• Assignment: Beginning at the first line of the data, print each line exactly, stopping after the line that contains "return jax.ops.segment_sum(src, seg, n)".

• Data records:
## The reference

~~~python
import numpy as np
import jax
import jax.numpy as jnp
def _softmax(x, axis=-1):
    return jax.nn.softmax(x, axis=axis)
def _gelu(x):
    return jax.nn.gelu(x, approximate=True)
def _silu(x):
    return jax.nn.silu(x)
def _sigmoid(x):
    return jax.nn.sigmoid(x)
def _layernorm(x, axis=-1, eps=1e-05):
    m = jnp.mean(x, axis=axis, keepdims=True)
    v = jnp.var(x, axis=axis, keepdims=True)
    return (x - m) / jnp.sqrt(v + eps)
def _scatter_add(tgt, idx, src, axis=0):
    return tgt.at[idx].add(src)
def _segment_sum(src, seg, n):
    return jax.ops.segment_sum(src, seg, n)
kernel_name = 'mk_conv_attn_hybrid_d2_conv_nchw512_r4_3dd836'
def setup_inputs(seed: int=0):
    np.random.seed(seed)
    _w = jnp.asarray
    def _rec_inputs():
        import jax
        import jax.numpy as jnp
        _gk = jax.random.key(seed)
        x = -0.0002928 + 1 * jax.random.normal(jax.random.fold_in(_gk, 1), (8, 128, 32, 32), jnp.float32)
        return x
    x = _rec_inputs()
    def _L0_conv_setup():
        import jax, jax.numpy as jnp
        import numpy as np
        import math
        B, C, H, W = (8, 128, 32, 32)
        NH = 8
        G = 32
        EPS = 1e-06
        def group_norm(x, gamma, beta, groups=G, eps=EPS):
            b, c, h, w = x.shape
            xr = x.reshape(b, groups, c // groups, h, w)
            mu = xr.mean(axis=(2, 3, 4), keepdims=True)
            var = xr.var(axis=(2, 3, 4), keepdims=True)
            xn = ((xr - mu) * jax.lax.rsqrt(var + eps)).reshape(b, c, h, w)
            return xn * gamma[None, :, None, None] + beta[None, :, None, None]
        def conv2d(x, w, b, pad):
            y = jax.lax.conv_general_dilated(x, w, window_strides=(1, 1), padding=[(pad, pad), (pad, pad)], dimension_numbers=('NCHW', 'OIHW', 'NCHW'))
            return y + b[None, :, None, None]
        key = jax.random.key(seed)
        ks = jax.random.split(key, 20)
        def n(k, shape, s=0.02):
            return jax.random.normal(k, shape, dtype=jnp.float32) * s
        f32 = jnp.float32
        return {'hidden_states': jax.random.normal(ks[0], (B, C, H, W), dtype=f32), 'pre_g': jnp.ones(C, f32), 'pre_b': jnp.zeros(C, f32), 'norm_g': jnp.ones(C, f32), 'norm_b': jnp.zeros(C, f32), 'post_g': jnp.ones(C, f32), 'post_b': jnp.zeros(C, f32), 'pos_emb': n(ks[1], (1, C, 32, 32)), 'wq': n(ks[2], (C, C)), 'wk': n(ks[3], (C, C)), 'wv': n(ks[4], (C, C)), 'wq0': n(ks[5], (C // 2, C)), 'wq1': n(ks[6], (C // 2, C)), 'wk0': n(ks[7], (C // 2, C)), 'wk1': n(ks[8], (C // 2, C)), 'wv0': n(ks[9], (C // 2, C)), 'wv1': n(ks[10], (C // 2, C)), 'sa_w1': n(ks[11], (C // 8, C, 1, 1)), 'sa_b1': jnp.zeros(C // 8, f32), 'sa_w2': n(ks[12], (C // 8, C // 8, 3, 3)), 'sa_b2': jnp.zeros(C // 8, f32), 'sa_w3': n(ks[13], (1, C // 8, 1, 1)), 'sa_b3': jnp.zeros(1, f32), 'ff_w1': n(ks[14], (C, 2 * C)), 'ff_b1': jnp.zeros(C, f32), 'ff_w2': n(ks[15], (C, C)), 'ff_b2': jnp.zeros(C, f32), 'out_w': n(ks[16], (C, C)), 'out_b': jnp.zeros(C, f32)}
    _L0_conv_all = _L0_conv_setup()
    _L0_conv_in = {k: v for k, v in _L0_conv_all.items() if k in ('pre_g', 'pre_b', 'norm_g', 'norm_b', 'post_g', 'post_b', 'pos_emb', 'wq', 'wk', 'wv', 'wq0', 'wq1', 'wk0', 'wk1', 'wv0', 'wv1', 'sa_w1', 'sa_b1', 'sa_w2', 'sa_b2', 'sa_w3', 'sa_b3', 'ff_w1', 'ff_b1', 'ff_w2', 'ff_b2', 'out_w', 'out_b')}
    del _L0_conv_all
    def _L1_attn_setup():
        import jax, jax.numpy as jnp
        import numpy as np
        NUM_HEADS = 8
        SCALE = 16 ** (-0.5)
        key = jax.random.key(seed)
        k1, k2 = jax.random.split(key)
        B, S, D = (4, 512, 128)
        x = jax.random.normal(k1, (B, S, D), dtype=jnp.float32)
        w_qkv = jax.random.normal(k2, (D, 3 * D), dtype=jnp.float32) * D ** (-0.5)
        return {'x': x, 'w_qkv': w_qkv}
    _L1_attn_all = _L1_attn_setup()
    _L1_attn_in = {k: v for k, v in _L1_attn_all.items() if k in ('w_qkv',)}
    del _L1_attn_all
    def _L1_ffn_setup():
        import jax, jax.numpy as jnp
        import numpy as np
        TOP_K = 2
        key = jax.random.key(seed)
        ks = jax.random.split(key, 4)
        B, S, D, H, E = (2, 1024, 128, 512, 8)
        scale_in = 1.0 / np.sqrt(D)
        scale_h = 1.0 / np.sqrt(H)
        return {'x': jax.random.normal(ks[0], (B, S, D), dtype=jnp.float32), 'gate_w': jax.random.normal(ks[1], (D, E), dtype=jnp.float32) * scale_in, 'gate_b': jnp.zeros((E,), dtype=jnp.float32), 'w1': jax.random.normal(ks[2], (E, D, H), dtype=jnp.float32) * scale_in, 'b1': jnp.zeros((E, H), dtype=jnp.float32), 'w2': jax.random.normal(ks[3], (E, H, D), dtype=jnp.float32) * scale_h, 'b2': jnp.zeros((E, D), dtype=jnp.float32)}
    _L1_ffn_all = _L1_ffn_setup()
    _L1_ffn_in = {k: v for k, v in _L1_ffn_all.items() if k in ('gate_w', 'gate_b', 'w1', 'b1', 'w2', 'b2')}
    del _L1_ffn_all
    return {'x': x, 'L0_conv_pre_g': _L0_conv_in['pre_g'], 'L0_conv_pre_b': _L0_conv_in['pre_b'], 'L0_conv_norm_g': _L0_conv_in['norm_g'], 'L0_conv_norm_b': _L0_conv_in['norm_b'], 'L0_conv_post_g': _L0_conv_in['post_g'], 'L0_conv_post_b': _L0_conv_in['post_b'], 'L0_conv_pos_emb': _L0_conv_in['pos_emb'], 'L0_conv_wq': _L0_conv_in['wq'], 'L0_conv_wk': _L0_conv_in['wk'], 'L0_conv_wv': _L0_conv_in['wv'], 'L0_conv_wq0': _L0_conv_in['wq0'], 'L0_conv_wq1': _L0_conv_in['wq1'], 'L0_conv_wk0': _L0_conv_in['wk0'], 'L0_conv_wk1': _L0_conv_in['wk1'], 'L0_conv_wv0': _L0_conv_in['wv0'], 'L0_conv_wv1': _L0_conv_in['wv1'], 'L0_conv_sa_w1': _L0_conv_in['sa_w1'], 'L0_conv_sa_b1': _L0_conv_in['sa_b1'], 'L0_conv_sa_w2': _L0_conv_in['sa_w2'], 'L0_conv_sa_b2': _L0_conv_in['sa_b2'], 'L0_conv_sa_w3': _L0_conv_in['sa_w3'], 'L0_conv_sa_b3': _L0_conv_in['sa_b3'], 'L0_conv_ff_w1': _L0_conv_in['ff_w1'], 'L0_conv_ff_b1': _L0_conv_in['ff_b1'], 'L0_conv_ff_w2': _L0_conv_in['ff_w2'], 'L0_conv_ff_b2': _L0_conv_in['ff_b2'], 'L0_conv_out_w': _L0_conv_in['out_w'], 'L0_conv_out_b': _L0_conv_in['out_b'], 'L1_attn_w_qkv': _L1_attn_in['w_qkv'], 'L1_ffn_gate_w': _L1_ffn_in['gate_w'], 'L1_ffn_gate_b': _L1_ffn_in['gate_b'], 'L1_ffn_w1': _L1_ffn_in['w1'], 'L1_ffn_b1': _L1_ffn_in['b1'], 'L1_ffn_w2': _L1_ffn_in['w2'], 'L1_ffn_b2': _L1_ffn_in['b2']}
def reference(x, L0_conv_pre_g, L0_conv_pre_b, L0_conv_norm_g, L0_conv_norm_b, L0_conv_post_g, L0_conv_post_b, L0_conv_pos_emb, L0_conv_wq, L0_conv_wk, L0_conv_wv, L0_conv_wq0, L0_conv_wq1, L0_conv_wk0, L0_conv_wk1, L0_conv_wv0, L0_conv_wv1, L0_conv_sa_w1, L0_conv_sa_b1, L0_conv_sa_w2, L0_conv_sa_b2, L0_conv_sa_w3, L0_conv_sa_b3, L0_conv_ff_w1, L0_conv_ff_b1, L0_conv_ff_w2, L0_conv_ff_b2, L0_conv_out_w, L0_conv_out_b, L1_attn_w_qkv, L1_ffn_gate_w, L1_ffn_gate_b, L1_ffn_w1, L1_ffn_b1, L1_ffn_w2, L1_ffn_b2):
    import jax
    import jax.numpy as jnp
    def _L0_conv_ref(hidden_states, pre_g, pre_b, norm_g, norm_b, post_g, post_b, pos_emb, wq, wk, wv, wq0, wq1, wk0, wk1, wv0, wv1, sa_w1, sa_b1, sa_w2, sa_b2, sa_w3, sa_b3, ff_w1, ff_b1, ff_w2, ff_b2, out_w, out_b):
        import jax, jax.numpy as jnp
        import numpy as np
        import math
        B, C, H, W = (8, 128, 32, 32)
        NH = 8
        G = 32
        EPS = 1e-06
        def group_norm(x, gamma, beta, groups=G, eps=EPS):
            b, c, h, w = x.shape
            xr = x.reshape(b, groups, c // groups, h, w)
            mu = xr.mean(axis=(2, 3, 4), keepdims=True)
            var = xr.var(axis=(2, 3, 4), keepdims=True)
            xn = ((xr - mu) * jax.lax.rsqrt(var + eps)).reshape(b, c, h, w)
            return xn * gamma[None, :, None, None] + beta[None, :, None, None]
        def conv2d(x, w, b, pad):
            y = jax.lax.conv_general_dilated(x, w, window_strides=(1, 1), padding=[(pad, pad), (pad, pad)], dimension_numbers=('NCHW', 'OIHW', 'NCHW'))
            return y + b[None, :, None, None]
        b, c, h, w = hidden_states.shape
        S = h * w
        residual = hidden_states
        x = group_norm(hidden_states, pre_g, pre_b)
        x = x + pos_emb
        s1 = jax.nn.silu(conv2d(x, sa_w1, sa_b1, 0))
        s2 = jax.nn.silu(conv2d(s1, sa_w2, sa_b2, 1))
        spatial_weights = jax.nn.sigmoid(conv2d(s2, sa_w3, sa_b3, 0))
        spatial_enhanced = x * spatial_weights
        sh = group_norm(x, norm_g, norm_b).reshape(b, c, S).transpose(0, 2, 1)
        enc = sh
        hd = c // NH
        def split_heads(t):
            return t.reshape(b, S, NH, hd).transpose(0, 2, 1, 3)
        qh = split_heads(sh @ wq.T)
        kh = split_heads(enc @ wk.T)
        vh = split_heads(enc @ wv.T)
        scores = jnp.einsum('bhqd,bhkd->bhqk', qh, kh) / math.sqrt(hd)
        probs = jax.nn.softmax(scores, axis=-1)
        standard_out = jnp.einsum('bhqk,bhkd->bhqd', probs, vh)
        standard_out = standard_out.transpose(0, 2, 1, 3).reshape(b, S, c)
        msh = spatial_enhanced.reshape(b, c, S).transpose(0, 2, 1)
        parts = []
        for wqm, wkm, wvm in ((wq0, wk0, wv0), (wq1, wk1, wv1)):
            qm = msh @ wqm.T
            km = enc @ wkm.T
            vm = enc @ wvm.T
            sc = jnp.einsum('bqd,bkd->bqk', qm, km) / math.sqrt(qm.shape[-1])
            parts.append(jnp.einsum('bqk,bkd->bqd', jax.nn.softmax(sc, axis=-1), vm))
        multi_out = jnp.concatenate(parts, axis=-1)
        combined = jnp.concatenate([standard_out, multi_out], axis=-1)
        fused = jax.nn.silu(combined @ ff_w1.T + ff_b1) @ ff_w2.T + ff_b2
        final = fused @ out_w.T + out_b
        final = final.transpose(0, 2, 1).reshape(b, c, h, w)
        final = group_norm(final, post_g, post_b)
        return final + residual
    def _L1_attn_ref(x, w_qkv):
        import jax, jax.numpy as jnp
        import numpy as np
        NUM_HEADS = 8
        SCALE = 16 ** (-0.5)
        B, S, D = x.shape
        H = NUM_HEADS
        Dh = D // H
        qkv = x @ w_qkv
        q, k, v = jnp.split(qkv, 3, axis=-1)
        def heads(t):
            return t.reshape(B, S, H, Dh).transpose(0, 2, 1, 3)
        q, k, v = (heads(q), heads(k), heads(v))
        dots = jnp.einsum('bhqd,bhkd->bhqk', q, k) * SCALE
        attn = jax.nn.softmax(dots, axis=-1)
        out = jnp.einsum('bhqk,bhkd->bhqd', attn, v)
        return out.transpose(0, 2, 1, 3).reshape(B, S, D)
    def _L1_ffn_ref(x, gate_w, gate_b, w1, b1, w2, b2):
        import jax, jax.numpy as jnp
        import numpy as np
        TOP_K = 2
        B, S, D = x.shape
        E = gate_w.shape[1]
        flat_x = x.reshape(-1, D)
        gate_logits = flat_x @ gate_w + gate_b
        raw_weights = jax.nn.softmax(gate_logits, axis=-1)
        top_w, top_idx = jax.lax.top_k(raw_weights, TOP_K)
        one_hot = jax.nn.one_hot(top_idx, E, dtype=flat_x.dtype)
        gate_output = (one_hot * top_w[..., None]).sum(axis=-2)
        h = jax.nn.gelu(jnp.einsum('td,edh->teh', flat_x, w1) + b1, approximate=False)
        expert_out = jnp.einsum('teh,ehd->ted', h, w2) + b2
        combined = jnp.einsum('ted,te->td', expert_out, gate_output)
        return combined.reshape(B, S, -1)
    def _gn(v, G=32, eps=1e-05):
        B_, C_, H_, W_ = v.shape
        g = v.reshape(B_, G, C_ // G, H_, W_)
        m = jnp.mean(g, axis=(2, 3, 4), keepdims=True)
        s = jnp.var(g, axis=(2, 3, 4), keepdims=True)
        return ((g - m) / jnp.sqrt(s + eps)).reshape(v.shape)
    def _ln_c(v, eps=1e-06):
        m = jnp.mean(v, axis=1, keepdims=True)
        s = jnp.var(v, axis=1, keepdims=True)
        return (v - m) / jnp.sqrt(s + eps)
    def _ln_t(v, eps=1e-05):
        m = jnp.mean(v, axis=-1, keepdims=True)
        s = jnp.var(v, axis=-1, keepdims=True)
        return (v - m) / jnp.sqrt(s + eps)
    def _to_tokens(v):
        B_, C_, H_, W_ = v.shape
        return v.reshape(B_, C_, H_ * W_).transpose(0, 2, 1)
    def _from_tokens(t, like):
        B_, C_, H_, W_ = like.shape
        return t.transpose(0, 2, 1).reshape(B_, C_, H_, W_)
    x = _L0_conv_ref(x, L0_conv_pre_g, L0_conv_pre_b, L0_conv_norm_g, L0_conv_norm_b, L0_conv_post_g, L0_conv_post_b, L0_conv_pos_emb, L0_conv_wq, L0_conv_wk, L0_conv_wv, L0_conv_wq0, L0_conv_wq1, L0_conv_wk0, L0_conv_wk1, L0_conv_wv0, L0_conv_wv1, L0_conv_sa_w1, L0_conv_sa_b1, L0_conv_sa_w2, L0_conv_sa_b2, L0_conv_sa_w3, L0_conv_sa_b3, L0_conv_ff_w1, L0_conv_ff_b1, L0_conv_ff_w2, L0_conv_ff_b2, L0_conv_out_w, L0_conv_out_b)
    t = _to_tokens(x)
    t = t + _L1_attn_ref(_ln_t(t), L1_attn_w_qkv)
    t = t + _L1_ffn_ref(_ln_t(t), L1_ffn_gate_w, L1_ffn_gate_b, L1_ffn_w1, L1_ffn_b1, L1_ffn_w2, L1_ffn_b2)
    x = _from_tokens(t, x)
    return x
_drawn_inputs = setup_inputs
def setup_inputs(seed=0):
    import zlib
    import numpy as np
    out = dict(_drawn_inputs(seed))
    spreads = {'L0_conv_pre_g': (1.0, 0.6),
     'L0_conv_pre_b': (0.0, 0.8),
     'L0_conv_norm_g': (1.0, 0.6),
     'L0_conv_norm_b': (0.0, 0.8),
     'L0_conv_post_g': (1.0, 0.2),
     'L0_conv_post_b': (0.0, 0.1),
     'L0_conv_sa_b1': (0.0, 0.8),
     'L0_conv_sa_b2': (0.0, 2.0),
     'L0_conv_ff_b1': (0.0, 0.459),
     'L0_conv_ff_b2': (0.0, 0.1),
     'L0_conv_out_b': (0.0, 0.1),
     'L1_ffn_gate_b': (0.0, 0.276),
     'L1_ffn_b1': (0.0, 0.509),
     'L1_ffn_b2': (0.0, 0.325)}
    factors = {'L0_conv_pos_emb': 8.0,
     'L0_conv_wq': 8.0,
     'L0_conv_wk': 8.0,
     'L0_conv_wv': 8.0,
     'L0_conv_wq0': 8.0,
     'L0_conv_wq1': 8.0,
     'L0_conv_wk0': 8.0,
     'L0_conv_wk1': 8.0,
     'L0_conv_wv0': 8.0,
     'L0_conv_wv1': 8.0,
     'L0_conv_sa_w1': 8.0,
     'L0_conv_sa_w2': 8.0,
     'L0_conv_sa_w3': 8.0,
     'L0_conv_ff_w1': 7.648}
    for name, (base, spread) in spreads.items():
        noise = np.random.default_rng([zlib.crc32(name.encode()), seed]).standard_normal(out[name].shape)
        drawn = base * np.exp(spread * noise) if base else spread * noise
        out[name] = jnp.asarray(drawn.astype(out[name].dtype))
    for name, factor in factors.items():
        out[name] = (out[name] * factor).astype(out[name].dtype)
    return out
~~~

• Result:
## The reference

~~~python
import numpy as np
import jax
import jax.numpy as jnp
def _softmax(x, axis=-1):
    return jax.nn.softmax(x, axis=axis)
def _gelu(x):
    return jax.nn.gelu(x, approximate=True)
def _silu(x):
    return jax.nn.silu(x)
def _sigmoid(x):
    return jax.nn.sigmoid(x)
def _layernorm(x, axis=-1, eps=1e-05):
    m = jnp.mean(x, axis=axis, keepdims=True)
    v = jnp.var(x, axis=axis, keepdims=True)
    return (x - m) / jnp.sqrt(v + eps)
def _scatter_add(tgt, idx, src, axis=0):
    return tgt.at[idx].add(src)
def _segment_sum(src, seg, n):
    return jax.ops.segment_sum(src, seg, n)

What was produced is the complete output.